Hi so this is my case and I don't know what to do usually I'm good in handle these kinda of situations but this is so new to me I can't. I come from a family that struggles with alcohol and my husbands family struggle with it to however me and him have never been the issues it's always been his brother of my mother not is directly.

But ever since I got a new job it has given me less time to go out and party with friends and get drunk then crawl into work Hungover and he works in the navy and recently they have been cracking down on taking the drunken sailor reputation off. But I've noticed and this is the 2nd time he had done this, every time we drink I feel as if I'm in more control of myself and usually I'm the more sober one because I don't like waking up with a hand over or feel the full effects of drinking a lot, but when he is just tipsy or "sobering up" he becomes so overly defensive and then to me disrespectful.

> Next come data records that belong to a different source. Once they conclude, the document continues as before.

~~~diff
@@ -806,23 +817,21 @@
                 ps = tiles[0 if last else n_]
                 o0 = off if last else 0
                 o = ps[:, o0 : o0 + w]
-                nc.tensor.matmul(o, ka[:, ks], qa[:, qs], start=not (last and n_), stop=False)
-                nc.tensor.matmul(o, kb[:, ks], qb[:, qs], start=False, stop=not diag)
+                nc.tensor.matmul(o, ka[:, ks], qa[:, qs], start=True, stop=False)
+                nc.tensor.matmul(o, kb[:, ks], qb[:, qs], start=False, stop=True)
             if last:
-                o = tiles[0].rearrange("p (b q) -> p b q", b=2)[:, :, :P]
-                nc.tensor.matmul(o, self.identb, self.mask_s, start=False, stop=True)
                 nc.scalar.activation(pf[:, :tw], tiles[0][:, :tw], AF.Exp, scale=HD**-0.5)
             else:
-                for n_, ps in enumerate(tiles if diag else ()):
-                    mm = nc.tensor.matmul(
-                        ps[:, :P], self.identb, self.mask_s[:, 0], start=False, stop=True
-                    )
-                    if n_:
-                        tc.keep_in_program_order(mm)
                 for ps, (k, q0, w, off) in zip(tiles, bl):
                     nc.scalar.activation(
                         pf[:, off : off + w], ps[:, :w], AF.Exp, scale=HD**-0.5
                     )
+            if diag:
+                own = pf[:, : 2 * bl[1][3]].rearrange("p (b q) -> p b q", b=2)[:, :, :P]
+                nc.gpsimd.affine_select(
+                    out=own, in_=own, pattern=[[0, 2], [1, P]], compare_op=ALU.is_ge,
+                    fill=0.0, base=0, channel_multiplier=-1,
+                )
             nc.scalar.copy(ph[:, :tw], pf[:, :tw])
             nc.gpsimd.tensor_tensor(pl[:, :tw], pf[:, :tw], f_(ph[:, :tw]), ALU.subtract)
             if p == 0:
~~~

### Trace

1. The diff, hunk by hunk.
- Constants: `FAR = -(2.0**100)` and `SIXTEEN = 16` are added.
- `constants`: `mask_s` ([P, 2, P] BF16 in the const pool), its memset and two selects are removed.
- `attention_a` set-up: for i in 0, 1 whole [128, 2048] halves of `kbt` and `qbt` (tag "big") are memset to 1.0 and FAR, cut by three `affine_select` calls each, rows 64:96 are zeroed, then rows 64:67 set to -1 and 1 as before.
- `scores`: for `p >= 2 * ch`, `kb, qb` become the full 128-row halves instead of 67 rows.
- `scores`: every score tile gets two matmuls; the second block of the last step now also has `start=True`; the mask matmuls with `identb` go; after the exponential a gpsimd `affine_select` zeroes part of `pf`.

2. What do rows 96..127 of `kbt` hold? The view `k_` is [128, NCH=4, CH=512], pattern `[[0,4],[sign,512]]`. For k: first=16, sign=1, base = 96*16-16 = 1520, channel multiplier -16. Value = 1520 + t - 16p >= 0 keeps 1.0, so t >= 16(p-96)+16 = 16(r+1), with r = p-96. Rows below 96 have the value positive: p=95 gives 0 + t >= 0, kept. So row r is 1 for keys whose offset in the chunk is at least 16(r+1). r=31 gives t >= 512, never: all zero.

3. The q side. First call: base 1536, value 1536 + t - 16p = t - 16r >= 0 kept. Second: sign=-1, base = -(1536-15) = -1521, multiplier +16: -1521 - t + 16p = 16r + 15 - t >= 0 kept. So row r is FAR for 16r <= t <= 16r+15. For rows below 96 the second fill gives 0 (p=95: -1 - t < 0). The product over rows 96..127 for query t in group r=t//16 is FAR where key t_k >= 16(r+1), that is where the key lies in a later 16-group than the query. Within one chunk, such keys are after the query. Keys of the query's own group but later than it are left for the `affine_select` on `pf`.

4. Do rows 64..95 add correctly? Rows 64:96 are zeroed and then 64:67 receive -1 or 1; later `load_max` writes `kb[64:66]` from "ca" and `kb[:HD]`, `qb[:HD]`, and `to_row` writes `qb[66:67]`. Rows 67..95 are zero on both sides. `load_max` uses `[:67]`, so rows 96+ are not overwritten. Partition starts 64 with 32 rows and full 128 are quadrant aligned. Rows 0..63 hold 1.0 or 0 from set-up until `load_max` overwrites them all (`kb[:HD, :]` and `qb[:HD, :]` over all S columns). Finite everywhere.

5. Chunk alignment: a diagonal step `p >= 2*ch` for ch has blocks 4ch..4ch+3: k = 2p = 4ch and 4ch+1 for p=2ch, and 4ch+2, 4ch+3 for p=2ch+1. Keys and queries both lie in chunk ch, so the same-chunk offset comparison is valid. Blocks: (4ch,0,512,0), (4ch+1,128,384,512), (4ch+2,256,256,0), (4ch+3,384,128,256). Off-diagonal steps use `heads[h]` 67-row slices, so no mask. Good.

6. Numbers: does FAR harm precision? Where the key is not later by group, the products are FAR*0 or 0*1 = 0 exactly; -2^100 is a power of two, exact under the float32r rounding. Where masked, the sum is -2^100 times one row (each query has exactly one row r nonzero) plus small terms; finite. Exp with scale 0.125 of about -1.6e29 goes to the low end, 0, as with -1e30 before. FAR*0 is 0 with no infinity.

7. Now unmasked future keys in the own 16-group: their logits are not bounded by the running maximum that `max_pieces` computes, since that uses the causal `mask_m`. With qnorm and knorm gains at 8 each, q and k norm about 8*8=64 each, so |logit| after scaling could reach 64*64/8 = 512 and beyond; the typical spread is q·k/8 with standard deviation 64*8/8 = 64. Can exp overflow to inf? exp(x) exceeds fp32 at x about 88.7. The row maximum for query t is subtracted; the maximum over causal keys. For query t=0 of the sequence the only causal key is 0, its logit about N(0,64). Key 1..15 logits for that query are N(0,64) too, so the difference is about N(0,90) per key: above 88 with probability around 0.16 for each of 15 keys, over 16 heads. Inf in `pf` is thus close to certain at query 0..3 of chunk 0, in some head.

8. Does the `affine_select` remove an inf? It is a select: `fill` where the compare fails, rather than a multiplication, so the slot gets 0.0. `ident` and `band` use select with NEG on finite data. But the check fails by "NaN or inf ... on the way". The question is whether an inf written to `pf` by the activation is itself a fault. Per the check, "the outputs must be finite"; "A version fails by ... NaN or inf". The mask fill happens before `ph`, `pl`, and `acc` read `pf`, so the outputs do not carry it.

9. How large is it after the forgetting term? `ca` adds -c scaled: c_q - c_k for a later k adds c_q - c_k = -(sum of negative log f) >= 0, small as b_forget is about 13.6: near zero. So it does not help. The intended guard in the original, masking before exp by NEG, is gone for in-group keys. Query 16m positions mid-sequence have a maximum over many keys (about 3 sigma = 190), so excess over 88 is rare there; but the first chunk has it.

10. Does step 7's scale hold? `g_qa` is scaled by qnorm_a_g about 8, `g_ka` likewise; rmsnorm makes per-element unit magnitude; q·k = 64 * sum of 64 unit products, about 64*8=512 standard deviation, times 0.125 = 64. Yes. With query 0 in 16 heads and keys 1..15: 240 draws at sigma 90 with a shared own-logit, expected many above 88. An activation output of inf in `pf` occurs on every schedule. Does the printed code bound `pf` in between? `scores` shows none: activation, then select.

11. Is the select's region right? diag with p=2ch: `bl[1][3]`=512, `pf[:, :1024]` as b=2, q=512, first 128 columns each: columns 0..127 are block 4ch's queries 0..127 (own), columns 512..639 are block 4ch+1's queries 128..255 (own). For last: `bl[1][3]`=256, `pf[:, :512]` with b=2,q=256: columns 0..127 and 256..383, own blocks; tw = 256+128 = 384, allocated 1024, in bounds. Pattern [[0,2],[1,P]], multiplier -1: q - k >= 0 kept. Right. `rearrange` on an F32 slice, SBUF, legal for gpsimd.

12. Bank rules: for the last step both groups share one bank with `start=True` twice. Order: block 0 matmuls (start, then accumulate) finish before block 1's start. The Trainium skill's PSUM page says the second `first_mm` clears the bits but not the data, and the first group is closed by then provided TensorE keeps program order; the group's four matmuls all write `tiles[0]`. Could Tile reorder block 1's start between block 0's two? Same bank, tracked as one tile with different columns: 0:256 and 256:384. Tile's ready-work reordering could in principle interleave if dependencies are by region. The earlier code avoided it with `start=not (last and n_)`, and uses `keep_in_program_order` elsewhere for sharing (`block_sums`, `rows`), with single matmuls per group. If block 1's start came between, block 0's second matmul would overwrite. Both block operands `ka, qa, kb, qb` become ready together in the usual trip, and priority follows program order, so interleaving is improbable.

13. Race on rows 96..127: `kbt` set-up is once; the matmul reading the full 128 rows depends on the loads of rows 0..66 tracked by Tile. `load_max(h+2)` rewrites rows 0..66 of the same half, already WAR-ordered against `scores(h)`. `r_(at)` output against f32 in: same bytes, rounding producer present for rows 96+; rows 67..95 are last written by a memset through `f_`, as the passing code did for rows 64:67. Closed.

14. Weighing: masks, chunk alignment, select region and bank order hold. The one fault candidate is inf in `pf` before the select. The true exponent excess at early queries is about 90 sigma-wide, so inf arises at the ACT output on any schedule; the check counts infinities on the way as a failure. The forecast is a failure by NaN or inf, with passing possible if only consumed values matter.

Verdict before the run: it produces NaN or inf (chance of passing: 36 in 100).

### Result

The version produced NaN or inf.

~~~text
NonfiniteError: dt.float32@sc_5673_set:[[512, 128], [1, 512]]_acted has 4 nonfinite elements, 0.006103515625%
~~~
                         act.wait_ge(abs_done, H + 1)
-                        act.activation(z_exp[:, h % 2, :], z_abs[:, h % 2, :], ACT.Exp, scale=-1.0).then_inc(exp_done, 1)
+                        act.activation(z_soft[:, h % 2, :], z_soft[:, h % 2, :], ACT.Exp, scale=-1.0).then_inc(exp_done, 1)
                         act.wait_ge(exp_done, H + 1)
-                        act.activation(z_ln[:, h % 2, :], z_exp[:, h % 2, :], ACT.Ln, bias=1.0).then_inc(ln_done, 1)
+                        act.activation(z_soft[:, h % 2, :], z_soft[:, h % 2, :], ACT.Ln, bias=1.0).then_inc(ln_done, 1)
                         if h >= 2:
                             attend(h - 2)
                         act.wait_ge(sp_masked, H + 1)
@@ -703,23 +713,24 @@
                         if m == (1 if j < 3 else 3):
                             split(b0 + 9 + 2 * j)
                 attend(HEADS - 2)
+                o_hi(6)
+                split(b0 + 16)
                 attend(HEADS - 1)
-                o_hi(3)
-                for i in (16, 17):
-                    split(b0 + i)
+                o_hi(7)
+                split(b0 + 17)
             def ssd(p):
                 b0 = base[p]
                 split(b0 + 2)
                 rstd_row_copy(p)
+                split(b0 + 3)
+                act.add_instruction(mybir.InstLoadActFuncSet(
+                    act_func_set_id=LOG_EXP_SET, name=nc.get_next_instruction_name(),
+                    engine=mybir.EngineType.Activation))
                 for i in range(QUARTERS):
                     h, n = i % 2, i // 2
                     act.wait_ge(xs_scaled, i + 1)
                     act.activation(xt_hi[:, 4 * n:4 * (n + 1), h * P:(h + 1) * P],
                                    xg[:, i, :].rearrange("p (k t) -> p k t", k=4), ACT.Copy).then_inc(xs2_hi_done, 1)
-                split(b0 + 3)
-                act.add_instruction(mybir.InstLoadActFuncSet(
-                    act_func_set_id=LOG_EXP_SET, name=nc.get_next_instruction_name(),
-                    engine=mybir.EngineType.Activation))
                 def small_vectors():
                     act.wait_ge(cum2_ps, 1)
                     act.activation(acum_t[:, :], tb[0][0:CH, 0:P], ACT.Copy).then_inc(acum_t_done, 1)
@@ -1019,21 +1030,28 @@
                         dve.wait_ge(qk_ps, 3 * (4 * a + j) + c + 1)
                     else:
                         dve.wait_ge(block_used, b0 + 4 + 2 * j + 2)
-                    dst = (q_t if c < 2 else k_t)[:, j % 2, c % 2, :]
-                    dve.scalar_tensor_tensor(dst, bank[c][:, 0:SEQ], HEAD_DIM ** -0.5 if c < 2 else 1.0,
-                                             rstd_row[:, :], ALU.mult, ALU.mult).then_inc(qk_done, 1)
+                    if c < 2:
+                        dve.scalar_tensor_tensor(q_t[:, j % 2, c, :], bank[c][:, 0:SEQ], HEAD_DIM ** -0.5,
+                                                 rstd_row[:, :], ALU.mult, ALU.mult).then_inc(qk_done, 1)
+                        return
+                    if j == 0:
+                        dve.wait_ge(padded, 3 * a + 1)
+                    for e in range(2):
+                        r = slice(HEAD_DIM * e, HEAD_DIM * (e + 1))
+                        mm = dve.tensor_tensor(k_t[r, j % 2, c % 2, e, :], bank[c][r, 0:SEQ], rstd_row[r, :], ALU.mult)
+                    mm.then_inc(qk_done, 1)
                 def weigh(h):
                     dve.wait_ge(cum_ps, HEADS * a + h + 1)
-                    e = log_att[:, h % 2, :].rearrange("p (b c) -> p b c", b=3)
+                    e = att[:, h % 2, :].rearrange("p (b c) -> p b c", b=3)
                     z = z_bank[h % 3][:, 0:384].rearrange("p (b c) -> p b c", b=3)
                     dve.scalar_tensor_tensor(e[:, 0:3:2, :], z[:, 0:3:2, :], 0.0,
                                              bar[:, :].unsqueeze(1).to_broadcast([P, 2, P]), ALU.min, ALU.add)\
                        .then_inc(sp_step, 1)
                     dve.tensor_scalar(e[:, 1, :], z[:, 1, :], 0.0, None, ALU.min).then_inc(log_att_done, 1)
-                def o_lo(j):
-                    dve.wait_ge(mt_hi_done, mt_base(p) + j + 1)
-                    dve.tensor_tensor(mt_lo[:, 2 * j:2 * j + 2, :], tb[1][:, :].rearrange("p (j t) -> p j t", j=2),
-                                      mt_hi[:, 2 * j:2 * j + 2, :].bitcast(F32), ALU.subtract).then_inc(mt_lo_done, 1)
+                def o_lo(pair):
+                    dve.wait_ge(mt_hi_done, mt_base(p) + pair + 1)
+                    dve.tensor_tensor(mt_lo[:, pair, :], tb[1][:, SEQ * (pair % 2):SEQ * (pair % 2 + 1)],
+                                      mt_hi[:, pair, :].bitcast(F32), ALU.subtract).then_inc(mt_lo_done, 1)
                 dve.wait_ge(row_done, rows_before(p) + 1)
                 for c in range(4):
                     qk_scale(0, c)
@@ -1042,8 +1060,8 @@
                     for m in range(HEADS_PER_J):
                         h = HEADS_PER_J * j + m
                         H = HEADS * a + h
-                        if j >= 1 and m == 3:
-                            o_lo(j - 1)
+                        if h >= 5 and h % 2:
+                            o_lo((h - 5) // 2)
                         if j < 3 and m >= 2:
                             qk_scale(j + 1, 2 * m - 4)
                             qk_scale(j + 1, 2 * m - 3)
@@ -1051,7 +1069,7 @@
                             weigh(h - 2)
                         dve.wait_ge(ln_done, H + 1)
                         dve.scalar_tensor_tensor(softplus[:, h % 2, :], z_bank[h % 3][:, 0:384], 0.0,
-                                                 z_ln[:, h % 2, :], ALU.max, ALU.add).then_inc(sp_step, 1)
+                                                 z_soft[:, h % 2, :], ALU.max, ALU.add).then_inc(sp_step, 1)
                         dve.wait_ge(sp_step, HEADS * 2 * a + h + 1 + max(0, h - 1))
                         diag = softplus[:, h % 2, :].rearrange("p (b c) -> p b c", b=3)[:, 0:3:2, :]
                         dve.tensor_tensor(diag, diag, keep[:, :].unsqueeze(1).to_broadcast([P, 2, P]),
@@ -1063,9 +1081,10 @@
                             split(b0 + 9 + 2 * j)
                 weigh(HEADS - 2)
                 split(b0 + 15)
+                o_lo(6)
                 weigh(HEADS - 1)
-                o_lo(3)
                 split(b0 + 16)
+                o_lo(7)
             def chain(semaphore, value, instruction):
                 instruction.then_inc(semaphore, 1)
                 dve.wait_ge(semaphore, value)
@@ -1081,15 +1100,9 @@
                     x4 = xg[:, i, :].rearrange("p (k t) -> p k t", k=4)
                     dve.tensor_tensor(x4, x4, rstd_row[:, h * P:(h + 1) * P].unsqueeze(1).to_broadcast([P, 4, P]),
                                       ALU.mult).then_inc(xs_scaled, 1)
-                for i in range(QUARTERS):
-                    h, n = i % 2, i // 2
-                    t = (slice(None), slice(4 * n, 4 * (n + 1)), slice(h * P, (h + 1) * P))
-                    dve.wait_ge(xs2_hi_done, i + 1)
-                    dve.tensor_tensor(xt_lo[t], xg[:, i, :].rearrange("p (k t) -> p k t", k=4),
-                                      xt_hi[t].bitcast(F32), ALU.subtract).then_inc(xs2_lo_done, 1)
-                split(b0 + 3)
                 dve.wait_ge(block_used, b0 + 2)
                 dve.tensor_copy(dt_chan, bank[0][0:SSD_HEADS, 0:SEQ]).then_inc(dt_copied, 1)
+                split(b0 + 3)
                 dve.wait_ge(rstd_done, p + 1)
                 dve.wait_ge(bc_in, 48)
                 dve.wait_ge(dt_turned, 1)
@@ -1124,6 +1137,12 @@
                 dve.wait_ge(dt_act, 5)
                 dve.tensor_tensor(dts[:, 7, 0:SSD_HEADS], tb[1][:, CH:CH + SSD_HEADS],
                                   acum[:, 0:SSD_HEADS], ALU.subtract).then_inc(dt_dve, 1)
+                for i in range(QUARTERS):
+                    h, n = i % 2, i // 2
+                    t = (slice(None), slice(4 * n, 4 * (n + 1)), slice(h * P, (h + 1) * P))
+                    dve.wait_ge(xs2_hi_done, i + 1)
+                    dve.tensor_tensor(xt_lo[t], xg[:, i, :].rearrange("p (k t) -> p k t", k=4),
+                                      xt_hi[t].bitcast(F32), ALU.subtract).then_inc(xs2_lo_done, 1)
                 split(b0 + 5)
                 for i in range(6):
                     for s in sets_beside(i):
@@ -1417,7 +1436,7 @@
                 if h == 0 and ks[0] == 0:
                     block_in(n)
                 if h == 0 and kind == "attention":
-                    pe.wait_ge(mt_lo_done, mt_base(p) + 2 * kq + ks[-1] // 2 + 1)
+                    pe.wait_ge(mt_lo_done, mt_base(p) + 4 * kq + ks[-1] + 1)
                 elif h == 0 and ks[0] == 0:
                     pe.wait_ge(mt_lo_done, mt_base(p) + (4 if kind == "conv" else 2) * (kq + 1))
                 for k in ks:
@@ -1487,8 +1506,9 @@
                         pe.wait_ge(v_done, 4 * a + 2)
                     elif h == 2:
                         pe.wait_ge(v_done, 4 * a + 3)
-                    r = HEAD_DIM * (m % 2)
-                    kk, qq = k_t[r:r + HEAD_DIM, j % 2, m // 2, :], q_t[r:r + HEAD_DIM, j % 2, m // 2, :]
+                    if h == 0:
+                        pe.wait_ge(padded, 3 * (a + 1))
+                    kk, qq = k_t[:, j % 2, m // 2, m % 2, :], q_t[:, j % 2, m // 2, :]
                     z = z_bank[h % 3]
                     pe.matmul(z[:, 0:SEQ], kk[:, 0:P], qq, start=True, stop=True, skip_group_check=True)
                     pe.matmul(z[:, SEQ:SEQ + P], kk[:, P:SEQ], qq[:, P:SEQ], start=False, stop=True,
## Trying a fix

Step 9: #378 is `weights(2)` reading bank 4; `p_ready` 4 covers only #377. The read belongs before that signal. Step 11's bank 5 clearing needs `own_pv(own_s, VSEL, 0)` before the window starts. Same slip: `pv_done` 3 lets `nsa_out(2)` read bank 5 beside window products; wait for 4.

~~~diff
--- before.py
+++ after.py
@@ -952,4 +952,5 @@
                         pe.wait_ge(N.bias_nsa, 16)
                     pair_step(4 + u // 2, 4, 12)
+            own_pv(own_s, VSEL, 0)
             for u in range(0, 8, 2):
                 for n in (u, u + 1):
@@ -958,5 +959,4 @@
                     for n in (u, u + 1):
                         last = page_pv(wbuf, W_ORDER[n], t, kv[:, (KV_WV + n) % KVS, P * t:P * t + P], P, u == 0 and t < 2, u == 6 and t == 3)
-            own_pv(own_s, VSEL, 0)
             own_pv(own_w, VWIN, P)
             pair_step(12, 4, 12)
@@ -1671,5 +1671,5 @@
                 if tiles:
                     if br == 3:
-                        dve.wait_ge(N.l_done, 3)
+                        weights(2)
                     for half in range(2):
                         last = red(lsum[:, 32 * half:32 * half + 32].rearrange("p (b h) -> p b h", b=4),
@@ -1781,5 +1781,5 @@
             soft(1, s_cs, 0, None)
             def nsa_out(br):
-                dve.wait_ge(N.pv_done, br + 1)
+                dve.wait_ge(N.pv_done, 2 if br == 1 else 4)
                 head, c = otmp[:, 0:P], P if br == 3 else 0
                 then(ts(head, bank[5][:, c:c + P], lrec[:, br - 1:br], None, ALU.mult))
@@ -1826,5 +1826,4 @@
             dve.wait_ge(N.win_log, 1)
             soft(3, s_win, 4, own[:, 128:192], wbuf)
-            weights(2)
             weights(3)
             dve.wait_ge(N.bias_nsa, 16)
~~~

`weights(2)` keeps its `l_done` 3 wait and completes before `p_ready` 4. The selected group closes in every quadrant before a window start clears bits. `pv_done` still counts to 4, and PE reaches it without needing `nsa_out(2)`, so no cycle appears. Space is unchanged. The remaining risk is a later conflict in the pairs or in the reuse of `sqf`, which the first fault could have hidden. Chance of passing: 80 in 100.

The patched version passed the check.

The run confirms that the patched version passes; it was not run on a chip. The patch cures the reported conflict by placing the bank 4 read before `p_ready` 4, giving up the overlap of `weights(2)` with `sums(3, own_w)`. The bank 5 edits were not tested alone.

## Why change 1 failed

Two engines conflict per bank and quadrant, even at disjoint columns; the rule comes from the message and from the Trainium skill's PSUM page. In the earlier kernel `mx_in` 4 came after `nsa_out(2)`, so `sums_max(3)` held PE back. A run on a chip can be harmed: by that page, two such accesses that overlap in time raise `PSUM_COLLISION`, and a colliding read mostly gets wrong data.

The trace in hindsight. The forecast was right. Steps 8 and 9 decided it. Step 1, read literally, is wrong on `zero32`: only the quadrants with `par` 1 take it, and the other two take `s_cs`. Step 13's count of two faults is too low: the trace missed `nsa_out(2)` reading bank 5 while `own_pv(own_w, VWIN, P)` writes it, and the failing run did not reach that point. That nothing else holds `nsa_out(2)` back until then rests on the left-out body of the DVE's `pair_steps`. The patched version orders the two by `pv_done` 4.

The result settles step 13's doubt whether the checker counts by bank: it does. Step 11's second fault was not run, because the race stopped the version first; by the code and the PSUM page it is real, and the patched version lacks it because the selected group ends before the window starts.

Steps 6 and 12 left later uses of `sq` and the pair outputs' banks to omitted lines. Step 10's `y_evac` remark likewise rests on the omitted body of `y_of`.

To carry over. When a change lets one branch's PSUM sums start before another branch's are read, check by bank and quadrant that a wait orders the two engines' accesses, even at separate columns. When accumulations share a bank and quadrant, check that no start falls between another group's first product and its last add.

He never talks to me with such disrespect and it is a very mature guy and we have drank together but he never acts this immature but lately I've noticed when he begins to sober up he almost becomes a child.


The first scenario; we go to bed after having some wine for dinner and he had a couple of IPAs and when we go to bed and get gets on top of me for a hug I'm very petite so he is crushing me so I push him off gently and he flips out saying "don't ever push. DONT. EVER. PUSH. ME. Do you understand me" he says it in such a demanding and demeaning tone and I not a woman to me talked back to and so I get tell him " I didn't push you, you were just a little heavy I me but you will not talk to me like that." And then it escalated to him ignoring me or giving me attitude (sounds childish huh) but the fight escalated because I leave the room because I'm not going to put up with his attitude and then he gets even more upset and says I'm being a B** and a C** and I did literally nothing and it gets so bad to the point where I'm crying because I'm so confused on how he got so angry but then when he really is sober he will just ignore me until either the next morning and say sorry or I make the first move and say I'm sorry.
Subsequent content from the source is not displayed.